**Task to complete**
Using the entries that follow, please report how many lines contain the word "LDWEIGHTS", with no other words.

### Data shown ###

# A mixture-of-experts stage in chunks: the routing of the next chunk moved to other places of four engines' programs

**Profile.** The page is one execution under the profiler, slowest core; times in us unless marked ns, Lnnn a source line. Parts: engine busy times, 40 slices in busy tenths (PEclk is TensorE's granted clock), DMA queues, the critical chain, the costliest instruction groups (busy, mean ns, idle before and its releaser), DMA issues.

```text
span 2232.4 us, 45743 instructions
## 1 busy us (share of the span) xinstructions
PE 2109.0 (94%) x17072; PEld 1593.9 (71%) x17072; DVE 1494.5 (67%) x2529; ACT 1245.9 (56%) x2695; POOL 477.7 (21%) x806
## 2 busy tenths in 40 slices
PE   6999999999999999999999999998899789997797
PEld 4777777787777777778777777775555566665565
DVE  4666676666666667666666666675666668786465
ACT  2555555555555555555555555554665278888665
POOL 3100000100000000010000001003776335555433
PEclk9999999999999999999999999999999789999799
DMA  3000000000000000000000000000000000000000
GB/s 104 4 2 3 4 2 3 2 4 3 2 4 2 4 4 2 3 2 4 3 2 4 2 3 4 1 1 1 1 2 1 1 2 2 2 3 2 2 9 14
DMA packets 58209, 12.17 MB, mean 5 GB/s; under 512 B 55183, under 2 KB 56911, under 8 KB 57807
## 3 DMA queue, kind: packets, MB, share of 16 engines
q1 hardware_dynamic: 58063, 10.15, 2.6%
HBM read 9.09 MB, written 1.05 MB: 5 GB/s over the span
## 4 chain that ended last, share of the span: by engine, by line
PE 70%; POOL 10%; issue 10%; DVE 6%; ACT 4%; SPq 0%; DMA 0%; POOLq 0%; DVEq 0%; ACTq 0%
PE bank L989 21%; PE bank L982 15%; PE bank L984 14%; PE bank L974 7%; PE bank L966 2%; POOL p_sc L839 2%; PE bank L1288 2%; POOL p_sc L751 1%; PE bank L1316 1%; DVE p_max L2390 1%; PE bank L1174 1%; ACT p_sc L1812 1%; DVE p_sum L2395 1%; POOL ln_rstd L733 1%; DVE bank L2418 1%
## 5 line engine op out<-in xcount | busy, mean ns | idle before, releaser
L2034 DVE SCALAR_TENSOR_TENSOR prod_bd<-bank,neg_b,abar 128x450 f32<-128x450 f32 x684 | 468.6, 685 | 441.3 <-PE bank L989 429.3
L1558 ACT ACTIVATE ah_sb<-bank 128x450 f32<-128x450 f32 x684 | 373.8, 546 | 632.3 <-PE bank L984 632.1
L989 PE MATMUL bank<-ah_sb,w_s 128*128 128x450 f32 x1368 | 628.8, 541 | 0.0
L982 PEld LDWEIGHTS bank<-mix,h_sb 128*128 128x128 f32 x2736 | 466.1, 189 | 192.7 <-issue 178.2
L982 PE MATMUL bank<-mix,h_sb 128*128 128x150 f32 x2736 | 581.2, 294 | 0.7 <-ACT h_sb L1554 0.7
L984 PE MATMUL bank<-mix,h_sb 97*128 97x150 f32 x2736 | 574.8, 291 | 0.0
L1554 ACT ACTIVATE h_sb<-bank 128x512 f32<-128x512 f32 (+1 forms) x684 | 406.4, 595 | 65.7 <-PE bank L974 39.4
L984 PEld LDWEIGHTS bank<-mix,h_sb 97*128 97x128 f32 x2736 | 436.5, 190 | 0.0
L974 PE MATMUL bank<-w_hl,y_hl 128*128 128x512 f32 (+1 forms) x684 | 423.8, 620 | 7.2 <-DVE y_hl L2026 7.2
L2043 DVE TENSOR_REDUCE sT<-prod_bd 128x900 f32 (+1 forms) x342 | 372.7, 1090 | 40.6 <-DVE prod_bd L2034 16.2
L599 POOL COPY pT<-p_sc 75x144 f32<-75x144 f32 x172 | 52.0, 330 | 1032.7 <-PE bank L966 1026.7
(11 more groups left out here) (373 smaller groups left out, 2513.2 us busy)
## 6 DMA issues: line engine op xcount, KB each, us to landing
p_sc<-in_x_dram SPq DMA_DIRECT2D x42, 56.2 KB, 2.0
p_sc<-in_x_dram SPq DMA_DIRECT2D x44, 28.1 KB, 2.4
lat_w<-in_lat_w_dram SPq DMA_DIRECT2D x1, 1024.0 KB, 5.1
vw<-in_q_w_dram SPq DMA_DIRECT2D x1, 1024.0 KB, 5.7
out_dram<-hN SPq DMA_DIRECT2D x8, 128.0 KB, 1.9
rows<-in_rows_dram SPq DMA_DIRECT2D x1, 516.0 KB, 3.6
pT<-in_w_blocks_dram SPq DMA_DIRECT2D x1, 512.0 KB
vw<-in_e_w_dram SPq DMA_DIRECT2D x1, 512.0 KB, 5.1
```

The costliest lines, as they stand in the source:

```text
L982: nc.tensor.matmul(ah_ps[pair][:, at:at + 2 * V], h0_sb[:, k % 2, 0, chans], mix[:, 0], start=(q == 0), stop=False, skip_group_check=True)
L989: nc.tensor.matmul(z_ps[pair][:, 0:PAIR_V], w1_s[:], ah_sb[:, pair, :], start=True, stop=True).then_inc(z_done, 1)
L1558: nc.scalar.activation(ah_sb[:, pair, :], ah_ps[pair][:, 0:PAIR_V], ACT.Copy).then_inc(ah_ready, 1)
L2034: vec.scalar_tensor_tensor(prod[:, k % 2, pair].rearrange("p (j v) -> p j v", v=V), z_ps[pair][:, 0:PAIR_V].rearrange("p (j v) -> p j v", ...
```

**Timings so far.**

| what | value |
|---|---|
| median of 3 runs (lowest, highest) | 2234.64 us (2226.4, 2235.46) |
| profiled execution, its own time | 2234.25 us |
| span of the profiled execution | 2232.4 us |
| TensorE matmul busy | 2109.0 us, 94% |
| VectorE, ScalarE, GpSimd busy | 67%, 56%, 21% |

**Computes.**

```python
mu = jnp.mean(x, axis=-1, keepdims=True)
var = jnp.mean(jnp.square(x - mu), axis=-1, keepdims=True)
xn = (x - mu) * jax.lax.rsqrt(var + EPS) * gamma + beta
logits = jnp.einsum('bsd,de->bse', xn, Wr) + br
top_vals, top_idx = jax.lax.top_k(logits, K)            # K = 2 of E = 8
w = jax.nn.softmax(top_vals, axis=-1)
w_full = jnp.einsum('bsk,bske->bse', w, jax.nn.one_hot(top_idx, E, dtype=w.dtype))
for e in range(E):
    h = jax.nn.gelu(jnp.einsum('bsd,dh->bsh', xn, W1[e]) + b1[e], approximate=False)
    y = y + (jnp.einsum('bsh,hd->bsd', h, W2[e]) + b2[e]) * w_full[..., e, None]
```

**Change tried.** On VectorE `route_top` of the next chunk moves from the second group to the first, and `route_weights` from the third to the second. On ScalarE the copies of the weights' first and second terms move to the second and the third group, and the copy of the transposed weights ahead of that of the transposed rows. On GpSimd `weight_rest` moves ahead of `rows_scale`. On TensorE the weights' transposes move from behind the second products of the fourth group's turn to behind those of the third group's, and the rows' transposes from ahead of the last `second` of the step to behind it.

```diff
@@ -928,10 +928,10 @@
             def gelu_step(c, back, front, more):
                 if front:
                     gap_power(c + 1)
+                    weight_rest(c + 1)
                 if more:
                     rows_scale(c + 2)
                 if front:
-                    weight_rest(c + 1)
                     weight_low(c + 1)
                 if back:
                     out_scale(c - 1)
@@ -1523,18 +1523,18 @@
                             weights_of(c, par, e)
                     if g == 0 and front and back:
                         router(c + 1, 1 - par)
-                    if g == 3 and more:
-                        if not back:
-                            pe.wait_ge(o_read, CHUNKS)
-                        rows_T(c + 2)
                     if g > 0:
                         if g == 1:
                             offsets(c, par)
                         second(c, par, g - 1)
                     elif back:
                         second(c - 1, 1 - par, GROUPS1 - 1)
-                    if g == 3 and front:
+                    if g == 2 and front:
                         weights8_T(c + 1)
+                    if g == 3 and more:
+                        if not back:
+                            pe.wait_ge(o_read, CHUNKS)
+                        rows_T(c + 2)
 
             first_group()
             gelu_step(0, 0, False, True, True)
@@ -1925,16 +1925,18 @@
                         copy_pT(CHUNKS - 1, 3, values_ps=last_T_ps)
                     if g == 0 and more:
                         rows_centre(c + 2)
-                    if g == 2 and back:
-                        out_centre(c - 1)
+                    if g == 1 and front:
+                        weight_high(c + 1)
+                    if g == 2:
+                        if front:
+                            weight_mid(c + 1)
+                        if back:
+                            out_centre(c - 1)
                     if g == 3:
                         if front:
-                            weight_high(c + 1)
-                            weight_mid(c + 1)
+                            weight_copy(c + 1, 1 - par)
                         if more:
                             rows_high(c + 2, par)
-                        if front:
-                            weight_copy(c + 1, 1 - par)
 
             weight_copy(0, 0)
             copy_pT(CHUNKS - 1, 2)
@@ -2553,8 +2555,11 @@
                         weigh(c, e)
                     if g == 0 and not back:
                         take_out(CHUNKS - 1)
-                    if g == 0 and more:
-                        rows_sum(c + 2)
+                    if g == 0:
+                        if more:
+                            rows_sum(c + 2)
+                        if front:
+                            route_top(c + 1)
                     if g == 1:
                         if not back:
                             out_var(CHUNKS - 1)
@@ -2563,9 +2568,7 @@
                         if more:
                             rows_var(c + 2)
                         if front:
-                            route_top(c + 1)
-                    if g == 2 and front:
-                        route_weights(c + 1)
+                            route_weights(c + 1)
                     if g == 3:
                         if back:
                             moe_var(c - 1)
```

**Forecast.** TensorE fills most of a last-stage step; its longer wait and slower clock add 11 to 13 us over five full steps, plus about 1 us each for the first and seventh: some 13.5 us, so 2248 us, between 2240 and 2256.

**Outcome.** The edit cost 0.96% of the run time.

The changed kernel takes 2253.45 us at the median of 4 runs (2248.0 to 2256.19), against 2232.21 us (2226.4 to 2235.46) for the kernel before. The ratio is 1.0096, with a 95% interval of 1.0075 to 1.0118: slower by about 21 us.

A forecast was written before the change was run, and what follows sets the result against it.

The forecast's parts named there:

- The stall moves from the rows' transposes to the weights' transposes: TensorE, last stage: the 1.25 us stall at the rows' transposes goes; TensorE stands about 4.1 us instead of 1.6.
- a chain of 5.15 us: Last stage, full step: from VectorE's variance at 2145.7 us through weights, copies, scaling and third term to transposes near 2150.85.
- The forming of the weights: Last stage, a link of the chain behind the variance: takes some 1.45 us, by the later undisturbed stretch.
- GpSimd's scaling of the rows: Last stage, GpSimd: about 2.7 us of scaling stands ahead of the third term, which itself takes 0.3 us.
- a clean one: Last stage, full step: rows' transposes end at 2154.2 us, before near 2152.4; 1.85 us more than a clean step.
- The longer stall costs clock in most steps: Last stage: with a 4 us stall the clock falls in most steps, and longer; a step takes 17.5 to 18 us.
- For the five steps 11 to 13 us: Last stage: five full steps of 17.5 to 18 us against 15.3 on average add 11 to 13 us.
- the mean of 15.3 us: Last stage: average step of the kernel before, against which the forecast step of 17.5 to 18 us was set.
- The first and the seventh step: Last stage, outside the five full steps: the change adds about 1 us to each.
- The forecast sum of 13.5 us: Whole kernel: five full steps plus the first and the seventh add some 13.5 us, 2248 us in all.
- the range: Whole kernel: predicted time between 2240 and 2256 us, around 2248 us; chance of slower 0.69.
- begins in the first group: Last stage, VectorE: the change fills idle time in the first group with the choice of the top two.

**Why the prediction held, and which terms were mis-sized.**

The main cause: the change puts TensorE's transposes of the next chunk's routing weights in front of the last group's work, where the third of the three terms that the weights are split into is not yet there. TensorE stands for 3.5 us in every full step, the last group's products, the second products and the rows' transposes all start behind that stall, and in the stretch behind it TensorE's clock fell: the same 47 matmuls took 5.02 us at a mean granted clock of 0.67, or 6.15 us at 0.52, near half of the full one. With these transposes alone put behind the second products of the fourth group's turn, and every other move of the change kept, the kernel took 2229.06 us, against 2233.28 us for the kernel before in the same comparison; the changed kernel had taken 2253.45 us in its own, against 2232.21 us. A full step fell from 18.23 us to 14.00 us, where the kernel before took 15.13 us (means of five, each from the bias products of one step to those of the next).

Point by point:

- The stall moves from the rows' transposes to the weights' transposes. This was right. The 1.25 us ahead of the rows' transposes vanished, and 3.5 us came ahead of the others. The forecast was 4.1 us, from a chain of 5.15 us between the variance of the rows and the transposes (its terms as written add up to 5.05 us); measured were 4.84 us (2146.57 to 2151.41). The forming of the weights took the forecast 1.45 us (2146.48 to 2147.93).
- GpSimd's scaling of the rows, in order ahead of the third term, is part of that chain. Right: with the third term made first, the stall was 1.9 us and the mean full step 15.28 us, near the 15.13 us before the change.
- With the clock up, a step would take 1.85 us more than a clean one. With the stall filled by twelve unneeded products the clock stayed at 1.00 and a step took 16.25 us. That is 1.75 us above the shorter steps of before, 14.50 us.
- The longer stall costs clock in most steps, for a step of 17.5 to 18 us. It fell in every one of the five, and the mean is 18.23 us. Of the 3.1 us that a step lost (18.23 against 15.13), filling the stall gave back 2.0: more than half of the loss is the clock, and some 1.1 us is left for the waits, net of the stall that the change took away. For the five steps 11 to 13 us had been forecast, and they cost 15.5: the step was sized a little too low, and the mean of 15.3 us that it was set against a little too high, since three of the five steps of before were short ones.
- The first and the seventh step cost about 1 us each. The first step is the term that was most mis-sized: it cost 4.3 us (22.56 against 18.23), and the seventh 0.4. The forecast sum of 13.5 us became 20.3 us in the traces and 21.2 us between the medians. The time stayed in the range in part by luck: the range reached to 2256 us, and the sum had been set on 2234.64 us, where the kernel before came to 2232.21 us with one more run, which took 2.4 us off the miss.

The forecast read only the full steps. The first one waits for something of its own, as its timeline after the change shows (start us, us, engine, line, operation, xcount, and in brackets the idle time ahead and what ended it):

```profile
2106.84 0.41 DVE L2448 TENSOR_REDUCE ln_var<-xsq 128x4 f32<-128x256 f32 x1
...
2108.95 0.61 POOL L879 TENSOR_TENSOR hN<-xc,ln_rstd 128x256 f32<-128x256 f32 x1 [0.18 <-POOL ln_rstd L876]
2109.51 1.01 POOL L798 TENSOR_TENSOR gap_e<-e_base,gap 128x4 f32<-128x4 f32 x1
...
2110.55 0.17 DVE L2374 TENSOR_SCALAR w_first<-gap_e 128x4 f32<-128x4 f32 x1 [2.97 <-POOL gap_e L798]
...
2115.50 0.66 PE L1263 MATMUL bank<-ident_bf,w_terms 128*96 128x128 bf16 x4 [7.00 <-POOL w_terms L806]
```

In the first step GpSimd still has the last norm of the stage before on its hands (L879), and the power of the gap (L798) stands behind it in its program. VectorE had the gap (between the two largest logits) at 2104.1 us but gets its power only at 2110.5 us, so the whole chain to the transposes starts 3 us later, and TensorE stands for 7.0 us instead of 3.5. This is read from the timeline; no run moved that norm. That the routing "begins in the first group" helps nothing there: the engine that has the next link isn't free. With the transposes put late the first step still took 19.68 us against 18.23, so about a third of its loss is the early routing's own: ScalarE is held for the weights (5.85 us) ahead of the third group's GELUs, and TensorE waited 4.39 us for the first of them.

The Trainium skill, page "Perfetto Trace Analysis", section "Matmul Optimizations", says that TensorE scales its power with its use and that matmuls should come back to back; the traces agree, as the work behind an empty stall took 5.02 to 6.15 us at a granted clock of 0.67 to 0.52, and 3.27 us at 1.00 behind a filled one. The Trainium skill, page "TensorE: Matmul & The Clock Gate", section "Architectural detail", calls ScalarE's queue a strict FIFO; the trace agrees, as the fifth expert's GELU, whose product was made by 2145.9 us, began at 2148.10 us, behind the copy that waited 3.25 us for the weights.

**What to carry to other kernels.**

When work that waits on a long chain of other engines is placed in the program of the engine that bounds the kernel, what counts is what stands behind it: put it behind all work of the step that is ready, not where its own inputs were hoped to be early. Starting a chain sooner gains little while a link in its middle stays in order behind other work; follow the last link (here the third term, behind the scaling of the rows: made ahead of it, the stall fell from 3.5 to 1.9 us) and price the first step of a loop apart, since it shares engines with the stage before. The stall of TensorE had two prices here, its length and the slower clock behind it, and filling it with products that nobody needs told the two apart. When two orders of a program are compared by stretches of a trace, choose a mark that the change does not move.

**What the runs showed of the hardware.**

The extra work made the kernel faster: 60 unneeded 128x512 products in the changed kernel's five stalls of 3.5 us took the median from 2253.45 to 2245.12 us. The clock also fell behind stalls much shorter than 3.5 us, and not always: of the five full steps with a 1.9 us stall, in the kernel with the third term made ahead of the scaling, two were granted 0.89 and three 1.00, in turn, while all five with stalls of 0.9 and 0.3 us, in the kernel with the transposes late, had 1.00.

###

**Response to this exercise**
2